S’il est pour les pays d’immigration un « profit » immédiat, « profit » initial et apparemment net de tout coût en compensation, c’est celui qui consiste à « importer » des hommes adultes et encore jeunes donc « utiles » et productifs dès le premier jour de leur arrivée ; ce « profit » qui consiste dans l’économie réalisée sur ce qu’Alfred Sauvy a appelé « le coût d’élevage » est considérablement atténué dans le rapport de Fernand Icart pour ne pas dire qu’il a été transformé en « coût » ; la « qualité » de ces hommes qui ont été élevés dans des pays pauvres, sous-développés, donc à un « coût » moindre que le « coût moyen français », fait qu’ils reviennent plus « cher » (ou tout au moins plus « cher » qu’on ne pense) en raison du « coût » dont il faut payer leur adaptation à la société et au travail qui les utilisent..

À ce jeu, tout peut être « coût » et « profit » : ce qui est « coût » selon telle vision politique du phénomène de l’immigration peut être « profit » selon telle autre et inversement.

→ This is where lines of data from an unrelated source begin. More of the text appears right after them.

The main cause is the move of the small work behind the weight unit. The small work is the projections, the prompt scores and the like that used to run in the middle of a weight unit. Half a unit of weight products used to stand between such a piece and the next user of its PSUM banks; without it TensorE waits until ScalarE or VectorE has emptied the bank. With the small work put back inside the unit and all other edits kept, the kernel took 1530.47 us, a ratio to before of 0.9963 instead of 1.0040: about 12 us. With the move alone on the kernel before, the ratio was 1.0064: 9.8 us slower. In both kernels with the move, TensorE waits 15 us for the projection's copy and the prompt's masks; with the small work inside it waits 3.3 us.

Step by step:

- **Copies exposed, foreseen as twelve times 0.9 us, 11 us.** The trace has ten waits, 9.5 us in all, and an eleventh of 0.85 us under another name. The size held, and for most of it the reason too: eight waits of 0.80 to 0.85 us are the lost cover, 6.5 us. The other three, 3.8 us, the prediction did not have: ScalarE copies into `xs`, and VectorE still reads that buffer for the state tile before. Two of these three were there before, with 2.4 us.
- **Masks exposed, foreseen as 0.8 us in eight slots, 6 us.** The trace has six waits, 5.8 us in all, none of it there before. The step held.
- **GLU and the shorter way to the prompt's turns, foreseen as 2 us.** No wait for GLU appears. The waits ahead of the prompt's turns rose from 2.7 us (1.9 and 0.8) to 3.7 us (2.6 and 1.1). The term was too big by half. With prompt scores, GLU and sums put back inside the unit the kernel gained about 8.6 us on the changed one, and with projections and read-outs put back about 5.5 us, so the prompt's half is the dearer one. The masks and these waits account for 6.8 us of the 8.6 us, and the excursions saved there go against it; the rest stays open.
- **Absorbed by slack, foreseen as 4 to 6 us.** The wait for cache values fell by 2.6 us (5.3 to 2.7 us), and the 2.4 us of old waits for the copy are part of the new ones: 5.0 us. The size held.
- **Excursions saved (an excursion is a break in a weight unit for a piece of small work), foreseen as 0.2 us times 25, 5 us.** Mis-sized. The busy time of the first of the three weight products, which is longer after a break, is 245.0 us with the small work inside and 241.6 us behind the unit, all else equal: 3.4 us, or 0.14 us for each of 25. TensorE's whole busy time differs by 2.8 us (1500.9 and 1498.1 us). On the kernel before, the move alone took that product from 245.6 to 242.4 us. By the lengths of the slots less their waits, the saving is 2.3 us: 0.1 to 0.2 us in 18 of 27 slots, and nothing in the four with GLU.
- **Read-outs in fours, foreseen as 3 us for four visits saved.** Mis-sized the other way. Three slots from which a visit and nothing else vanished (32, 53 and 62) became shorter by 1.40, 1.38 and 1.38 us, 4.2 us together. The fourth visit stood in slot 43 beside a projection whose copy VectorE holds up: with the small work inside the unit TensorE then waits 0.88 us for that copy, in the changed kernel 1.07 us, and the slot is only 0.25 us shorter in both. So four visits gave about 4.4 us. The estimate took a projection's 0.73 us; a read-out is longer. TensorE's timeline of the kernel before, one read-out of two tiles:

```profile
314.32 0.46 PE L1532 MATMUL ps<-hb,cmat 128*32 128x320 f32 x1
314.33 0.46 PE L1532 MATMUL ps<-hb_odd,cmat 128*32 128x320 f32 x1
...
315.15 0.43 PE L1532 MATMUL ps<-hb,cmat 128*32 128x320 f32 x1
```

On pourrait continuer à énumérer longtemps encore les « contradictions » de ce type, chacun des critères retenus pouvant être classé comme « coût » ou comme « profit » ou, tout au moins, comporter sa part de « coût » et sa part de « profit ». Et plus on s’éloigne des aspects sur lesquels porte traditionnellement et prioritairement l’économie ou, en d’autres termes, plus on se rapproche des facteurs que néglige la technique économique, parce qu’ils sont rebelles à la « mesure » (quantitative), plus est grande l’indétermination et, par suite, plus sont faciles et fréquentes les manipulations et les inversions de sens qu’on peut opérer; plus il apparaît que les faits qu’on analyse et qu’on interprète comme données purement économiques sont aussi, et peut-être avant tout, des faits et des réalités politiques, sociaux, culturels.

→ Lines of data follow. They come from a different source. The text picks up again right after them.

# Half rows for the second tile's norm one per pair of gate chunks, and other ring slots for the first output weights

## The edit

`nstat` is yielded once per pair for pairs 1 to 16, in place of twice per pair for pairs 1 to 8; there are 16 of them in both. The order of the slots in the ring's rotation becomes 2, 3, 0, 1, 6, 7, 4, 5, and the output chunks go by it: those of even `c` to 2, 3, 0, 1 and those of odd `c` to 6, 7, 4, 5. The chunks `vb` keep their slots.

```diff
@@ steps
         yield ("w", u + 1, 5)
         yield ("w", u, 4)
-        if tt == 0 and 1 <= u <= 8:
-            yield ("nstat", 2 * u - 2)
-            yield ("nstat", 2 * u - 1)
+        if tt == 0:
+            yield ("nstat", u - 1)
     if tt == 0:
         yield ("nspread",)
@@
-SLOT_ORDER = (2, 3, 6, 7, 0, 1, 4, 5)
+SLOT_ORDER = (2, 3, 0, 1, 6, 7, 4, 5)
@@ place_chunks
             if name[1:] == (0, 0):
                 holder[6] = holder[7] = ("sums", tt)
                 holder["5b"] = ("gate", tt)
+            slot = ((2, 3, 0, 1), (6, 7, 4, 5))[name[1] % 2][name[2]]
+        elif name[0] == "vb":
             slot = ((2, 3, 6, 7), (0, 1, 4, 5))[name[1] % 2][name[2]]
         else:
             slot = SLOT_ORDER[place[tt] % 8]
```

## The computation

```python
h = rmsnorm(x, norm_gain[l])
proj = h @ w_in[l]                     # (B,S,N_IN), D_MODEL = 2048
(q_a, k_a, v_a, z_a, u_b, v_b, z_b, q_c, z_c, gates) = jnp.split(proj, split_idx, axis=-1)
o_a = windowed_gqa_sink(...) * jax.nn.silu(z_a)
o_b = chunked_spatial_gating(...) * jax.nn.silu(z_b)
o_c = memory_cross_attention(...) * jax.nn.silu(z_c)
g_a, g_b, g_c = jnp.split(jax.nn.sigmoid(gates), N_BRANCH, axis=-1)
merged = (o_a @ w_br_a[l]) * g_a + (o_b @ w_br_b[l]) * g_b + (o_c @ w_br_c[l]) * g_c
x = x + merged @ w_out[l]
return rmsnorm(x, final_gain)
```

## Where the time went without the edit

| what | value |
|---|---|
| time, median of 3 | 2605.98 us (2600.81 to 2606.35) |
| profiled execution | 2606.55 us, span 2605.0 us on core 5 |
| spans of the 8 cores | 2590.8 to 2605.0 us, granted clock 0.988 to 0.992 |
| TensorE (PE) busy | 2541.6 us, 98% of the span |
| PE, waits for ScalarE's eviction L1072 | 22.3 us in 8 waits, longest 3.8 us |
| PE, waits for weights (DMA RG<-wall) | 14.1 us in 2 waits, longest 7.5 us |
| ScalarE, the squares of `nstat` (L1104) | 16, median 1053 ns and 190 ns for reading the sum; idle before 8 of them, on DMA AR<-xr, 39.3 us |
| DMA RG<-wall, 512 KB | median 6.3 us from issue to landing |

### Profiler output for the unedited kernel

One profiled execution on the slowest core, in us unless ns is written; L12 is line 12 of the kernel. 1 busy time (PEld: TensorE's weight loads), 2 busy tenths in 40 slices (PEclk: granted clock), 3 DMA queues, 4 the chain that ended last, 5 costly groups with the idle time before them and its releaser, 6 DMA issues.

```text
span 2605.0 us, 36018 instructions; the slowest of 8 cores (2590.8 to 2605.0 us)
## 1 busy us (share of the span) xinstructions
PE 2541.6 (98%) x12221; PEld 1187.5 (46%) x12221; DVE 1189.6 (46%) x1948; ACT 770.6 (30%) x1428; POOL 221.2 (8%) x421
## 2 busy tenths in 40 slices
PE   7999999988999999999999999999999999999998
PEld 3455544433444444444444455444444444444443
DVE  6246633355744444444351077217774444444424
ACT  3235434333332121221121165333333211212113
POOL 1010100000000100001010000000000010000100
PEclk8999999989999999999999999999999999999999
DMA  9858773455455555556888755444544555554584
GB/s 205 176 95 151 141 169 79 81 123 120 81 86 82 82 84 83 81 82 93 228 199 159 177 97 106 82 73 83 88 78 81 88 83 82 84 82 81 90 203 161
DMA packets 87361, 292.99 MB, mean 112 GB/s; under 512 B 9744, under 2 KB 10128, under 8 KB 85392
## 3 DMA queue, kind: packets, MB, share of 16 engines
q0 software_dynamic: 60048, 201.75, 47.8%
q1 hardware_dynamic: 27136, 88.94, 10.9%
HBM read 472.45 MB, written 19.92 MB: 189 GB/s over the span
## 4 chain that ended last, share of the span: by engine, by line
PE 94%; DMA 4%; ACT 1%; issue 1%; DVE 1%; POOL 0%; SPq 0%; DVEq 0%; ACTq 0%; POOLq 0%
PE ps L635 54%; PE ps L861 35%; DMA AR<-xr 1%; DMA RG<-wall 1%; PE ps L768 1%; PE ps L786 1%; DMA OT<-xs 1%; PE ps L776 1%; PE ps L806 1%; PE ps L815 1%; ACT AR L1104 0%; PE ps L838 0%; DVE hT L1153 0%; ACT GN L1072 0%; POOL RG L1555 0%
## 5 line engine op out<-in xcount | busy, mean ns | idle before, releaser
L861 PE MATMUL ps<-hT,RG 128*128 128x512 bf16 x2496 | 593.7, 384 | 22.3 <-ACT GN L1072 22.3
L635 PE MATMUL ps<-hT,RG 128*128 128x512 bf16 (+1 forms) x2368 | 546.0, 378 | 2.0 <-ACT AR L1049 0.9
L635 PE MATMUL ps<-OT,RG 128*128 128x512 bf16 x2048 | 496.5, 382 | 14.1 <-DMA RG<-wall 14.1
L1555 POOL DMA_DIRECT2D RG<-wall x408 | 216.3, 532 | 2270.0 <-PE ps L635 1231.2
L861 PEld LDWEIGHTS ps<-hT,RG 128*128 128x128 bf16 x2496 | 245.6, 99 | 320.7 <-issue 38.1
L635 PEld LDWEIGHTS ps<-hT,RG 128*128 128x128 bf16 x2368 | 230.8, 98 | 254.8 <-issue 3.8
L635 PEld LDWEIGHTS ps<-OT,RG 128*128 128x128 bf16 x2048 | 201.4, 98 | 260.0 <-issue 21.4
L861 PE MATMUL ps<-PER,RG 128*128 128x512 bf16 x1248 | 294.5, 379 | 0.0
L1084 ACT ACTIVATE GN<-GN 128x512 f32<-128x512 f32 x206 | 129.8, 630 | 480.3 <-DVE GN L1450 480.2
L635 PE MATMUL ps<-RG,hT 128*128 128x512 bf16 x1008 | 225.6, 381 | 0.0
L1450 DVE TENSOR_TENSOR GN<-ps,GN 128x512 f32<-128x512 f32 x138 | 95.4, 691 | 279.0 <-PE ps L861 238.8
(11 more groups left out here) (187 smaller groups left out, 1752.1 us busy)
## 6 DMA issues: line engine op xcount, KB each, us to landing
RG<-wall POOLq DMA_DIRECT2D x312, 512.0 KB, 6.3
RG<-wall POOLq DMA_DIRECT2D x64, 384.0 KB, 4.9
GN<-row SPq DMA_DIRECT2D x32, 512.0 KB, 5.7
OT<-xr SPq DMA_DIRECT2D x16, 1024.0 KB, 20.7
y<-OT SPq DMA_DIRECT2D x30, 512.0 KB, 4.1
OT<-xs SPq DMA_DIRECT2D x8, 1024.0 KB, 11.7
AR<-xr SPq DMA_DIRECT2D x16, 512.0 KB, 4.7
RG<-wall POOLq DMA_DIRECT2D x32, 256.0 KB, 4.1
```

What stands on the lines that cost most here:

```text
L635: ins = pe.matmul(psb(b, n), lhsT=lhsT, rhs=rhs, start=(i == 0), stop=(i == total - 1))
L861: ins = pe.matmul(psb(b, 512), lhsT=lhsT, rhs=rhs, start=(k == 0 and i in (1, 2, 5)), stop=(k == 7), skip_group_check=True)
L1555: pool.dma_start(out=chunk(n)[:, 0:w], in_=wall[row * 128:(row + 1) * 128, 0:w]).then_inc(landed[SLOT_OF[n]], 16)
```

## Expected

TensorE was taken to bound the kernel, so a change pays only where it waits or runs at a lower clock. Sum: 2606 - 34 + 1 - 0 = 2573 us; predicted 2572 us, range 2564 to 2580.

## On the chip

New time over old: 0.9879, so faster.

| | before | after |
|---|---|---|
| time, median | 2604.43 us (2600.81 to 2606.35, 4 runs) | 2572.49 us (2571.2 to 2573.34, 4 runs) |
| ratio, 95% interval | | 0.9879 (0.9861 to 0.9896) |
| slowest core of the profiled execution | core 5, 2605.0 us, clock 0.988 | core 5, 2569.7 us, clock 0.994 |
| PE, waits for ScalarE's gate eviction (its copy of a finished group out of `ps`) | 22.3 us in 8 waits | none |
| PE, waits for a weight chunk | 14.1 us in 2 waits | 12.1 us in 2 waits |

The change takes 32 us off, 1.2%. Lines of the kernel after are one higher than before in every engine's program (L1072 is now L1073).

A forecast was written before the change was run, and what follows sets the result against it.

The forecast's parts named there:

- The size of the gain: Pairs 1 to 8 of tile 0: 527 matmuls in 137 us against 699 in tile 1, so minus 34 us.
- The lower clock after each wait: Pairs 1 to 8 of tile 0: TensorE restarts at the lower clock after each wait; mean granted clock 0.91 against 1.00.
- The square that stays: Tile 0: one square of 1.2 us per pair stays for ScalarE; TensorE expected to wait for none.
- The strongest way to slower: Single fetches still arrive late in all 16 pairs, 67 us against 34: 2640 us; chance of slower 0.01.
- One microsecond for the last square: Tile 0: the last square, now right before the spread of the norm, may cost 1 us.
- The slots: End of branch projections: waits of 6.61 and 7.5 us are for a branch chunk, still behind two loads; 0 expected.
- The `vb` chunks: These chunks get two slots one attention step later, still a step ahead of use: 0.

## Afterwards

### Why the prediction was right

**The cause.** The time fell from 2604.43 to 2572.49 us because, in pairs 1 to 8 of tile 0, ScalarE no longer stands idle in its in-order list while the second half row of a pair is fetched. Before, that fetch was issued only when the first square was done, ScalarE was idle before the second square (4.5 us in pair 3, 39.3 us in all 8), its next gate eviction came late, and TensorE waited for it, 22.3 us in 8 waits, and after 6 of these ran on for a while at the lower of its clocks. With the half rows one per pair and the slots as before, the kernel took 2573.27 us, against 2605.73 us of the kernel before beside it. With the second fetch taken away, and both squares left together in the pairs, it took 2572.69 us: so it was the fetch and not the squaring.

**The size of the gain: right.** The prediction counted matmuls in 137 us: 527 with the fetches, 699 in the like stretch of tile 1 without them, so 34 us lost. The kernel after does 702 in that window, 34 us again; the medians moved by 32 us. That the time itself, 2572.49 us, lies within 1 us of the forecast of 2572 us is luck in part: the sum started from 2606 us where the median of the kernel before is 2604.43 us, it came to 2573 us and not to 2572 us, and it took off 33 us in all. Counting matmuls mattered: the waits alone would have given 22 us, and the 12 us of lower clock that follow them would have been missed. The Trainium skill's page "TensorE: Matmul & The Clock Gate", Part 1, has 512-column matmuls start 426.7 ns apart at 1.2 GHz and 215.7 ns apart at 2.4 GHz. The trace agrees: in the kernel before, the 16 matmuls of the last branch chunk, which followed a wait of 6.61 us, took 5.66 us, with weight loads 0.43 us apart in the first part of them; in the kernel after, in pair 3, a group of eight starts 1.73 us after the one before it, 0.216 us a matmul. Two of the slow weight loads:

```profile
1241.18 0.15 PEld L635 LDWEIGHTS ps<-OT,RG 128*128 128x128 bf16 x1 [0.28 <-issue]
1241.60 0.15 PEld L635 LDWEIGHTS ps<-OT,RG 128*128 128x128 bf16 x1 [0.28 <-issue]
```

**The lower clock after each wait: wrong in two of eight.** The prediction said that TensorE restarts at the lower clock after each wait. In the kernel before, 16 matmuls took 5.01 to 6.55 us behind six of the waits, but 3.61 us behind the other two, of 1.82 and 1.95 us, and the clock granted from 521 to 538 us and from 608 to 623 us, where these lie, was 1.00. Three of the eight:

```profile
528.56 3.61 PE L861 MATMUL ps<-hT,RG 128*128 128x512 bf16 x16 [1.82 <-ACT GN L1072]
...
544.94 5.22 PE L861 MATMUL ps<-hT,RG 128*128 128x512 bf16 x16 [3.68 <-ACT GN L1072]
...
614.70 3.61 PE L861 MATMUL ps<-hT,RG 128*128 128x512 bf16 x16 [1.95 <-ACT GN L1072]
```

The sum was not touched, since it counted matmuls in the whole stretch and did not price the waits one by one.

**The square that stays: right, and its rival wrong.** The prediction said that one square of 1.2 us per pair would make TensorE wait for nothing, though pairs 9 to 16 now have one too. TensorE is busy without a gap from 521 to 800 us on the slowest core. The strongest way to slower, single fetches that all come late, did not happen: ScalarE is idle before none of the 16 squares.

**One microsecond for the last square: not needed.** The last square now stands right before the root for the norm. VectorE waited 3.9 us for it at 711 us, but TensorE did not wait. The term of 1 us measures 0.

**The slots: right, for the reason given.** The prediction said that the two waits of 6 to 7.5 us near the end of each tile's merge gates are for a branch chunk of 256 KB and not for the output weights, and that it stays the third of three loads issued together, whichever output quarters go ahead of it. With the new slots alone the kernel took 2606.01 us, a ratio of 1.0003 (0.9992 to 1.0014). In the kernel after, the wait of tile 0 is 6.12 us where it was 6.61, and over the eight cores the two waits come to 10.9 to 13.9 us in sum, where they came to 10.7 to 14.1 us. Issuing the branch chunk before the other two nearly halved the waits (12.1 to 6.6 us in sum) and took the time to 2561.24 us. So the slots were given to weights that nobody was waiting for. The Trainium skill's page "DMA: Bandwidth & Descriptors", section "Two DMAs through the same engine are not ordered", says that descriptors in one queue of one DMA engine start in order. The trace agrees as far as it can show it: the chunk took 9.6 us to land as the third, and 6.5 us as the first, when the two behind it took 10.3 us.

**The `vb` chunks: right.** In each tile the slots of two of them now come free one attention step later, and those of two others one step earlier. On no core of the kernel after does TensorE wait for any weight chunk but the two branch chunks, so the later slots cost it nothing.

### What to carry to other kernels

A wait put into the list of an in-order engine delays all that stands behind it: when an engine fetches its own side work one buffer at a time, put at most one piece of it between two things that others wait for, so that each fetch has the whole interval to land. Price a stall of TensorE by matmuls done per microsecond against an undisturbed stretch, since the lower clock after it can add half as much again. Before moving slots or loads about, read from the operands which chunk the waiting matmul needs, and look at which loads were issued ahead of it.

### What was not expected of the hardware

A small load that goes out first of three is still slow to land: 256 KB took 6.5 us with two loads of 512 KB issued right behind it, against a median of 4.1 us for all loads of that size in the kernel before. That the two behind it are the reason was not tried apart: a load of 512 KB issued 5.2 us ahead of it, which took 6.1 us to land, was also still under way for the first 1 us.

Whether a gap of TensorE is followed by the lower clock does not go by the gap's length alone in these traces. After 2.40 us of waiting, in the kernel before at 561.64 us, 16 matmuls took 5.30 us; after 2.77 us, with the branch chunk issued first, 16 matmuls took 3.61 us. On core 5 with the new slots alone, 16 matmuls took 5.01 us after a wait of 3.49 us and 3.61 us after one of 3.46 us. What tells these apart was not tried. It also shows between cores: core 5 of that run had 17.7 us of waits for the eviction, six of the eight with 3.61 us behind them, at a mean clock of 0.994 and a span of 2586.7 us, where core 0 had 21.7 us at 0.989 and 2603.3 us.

Ainsi, par exemple, du taux de natalité des familles immigrées en général et des familles originaires des pays d’Afrique du Nord plus particulièrement : tantôt on se félicite officiellement du surplus démographique que ces familles apportent à une population qui tend à décroître et à vieillir, tantôt on déplore (tout aussi officiellement) ce même accroissement d’une population qu’on continue à appeler « population immigrée » (bien que les jeunes générations nées en France n’aient émigré de nulle part), parce qu’il est « coûteux », parce qu’il pèse trop lourd sur les mécanismes d’aide aux familles – pour ne pas dire parce qu’il est « encombrant » – les arguments « économiques », ou la formulation en termes économiques d’arguments d’une autre nature, étant plus facilement ou plus innocemment avouables. Et ce qui est dit de l’ambiguïté du taux de fécondité de la population immigrée, c’est-à-dire, au fond, de l’immigration familiale et du passage de l’immigré ancien, simple travailleur isolé et sans sa famille, au géniteur, vaut aujourd’hui, en raison des difficultés du marché de l’emploi, pour cette autre caractéristique de l’immigré, qui pourtant le constitue et qui le définit, à savoir son statut de travailleur : le « profit » représenté par la force de travail qu’il apporte – et qui a pour contrepartie le salaire qu’on lui verse et qu’il peut transférer – tend à être redéfini comme un « coût », un « coût » direct lorsque l’immigré est chômeur, perdant de ce fait personnellement la justification qui faisait son existence, un « coût» indirect lorsque l’immigré est occupé comme si l’emploi qu’il occupe constituait une sorte de manque à gagner, de dommage virtuel occasionné à la main-d’œuvre nationale..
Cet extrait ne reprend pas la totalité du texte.